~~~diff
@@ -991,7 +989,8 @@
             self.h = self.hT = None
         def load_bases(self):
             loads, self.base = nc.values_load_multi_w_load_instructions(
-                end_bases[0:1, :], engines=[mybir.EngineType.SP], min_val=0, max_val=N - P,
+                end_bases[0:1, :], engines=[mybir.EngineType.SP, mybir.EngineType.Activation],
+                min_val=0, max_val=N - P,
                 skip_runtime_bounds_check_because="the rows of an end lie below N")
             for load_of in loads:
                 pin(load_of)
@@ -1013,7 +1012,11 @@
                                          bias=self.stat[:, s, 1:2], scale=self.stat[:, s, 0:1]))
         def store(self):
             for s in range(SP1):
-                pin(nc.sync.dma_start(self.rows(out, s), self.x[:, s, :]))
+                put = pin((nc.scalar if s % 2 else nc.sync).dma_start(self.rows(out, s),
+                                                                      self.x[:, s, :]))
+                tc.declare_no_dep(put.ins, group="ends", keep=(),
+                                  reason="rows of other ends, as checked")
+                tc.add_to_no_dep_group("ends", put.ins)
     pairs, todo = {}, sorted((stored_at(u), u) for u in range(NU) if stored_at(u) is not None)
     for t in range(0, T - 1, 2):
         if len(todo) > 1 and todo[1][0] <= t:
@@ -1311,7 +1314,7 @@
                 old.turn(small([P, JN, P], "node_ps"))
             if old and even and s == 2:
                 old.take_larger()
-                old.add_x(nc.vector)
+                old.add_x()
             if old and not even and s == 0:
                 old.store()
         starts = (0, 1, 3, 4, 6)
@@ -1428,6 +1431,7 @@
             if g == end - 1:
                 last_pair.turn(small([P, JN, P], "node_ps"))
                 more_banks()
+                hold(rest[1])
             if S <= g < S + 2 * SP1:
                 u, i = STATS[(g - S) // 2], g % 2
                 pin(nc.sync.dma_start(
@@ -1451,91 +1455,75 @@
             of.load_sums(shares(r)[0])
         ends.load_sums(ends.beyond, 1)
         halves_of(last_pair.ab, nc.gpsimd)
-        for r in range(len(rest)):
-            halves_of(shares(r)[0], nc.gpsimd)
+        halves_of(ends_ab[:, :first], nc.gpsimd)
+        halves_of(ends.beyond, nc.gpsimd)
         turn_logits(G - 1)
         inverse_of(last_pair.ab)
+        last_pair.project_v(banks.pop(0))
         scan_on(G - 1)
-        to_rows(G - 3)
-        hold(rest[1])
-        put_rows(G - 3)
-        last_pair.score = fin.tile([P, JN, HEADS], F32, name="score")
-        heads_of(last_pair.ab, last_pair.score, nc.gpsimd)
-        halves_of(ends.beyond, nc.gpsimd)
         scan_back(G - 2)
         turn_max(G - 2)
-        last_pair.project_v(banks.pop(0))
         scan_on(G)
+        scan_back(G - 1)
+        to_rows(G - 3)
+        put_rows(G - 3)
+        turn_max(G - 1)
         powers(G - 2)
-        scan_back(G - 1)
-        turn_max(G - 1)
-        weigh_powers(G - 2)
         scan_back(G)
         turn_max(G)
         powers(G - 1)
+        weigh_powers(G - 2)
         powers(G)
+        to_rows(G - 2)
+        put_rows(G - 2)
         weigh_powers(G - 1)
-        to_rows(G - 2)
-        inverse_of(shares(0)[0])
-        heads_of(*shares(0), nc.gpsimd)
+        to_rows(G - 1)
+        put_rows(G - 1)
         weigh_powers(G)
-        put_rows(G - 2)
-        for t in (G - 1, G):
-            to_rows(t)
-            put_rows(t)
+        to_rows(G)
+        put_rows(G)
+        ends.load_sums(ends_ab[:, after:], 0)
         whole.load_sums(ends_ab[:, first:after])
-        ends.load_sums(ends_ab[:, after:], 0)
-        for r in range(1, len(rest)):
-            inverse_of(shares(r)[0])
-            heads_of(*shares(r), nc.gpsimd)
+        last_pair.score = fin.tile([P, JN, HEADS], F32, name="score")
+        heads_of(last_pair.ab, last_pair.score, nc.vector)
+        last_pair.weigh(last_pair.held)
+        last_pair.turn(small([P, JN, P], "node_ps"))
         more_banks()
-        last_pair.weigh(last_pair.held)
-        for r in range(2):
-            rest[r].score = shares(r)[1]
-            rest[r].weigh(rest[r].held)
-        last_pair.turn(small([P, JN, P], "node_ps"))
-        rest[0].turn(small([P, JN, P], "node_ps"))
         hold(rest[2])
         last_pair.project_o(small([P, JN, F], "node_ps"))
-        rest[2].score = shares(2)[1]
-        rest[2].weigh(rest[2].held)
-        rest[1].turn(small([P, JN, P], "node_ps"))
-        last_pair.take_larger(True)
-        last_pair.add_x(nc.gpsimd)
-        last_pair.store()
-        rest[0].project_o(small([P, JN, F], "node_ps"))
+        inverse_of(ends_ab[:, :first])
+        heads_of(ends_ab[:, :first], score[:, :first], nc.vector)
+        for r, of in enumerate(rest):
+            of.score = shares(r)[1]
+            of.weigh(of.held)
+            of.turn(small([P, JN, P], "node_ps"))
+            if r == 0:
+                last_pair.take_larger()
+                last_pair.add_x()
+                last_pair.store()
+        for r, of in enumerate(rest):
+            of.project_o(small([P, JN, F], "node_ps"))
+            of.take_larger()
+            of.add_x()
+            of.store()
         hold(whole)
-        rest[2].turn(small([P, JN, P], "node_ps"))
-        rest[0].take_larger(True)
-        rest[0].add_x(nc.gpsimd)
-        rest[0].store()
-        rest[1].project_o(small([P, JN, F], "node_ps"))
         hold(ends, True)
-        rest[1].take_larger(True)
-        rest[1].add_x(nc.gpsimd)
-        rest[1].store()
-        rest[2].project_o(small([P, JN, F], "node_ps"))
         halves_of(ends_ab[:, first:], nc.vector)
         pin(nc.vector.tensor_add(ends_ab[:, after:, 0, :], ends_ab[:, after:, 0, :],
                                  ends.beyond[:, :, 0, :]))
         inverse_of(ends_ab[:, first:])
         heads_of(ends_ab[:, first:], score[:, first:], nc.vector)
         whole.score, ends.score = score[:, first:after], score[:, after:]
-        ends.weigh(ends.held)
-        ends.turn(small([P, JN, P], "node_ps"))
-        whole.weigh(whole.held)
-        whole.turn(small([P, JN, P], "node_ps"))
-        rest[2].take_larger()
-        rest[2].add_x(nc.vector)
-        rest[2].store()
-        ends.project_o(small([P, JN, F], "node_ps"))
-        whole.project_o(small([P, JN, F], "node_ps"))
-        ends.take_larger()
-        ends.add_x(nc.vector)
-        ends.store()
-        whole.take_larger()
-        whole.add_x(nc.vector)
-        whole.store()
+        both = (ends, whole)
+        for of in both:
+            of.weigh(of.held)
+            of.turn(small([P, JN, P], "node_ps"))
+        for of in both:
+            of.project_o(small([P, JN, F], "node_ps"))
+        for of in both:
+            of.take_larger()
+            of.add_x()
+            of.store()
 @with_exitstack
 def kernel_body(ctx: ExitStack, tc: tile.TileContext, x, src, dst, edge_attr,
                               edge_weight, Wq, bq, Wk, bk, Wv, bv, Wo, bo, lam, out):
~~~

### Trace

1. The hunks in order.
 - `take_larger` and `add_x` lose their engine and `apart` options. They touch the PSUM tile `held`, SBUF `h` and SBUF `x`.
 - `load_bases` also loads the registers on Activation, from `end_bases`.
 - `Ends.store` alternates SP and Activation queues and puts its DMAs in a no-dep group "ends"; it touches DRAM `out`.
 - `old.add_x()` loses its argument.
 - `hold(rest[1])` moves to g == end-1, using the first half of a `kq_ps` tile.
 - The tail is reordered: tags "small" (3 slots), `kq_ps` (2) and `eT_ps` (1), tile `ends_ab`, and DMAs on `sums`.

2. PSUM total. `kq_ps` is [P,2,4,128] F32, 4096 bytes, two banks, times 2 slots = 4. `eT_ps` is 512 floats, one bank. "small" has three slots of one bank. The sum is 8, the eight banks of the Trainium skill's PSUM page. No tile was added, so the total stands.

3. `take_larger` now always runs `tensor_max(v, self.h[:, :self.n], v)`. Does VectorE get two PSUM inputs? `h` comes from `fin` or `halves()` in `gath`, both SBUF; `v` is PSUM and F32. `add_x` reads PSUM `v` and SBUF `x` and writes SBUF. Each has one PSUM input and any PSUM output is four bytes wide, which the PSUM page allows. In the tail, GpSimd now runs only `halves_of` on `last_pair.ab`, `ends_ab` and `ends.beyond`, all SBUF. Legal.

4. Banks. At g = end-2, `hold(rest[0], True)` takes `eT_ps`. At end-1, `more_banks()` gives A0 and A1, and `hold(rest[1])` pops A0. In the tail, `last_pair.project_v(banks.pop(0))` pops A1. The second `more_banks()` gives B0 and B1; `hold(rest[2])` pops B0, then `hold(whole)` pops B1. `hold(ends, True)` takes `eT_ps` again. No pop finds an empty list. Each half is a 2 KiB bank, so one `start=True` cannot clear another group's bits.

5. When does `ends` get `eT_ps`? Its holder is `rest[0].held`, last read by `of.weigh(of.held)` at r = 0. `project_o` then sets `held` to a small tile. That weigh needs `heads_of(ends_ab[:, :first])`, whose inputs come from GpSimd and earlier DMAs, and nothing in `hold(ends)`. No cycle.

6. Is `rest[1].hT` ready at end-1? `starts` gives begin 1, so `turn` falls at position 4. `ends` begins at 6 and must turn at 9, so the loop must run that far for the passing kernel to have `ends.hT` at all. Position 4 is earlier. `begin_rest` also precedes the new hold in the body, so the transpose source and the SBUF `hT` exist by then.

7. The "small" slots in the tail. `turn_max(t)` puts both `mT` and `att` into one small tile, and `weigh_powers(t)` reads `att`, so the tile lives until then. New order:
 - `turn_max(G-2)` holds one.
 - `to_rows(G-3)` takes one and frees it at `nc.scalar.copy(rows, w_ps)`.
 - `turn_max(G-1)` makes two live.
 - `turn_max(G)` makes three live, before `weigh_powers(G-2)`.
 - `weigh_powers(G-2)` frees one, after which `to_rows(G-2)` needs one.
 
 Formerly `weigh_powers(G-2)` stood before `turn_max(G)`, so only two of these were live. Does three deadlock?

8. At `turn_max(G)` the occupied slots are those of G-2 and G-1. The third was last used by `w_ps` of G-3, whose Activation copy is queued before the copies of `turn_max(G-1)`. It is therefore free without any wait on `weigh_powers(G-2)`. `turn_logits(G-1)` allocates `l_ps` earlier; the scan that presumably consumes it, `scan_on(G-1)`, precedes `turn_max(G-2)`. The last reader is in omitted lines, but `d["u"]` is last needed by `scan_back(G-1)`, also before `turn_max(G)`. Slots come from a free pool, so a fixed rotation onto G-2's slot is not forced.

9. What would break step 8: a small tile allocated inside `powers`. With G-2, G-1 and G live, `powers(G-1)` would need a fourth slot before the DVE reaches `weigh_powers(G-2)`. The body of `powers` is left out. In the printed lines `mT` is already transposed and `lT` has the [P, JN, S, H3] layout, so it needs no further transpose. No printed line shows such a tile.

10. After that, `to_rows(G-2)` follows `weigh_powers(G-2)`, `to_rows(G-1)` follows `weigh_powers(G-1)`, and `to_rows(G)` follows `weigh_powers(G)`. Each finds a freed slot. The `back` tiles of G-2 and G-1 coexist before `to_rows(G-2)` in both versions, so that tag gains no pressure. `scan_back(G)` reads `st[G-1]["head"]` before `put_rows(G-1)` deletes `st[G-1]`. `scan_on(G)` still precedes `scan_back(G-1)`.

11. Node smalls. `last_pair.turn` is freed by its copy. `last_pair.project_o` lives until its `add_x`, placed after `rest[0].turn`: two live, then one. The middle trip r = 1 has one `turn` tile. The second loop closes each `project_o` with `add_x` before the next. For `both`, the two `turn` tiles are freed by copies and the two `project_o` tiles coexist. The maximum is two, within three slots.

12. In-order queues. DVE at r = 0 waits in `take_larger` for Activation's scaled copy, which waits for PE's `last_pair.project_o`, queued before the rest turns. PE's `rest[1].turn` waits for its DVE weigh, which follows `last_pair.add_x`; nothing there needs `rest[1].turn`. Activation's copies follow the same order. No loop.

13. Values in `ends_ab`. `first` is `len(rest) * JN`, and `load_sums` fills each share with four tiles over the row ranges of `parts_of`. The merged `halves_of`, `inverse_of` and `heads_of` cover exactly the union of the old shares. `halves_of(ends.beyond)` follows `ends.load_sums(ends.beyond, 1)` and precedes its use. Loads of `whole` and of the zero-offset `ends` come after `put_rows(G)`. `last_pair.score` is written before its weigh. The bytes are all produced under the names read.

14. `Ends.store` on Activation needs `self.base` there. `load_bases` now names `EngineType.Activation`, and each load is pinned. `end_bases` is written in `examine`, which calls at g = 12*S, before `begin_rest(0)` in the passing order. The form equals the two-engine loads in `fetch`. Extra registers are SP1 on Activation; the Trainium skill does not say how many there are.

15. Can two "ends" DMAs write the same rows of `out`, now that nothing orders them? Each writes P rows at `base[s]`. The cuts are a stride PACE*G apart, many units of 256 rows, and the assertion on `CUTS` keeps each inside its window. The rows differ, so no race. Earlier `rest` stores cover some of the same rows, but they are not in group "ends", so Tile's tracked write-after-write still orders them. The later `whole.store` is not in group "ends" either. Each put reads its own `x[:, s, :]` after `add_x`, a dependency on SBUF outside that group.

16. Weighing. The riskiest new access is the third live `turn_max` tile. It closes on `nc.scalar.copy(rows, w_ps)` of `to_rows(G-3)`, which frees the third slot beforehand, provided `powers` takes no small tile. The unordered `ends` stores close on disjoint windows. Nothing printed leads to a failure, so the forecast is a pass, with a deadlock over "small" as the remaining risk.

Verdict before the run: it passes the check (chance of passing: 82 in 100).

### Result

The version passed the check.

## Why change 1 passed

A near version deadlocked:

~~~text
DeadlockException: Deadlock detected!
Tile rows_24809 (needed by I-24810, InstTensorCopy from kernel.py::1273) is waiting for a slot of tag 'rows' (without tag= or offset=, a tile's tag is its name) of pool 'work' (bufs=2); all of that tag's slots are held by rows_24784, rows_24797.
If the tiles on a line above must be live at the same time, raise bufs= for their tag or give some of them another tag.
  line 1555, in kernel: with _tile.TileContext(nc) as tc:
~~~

------------------------------

Task brief -> Copy out, exactly and alone, the lines of the entries above between the ones holding "also loads the" and "loses its argument.", inclusive.

Completed exercise ->
 - `load_bases` also loads the registers on Activation, from `end_bases`.
 - `Ends.store` alternates SP and Activation queues and puts its DMAs in a no-dep group "ends"; it touches DRAM `out`.
 - `old.add_x()` loses its argument.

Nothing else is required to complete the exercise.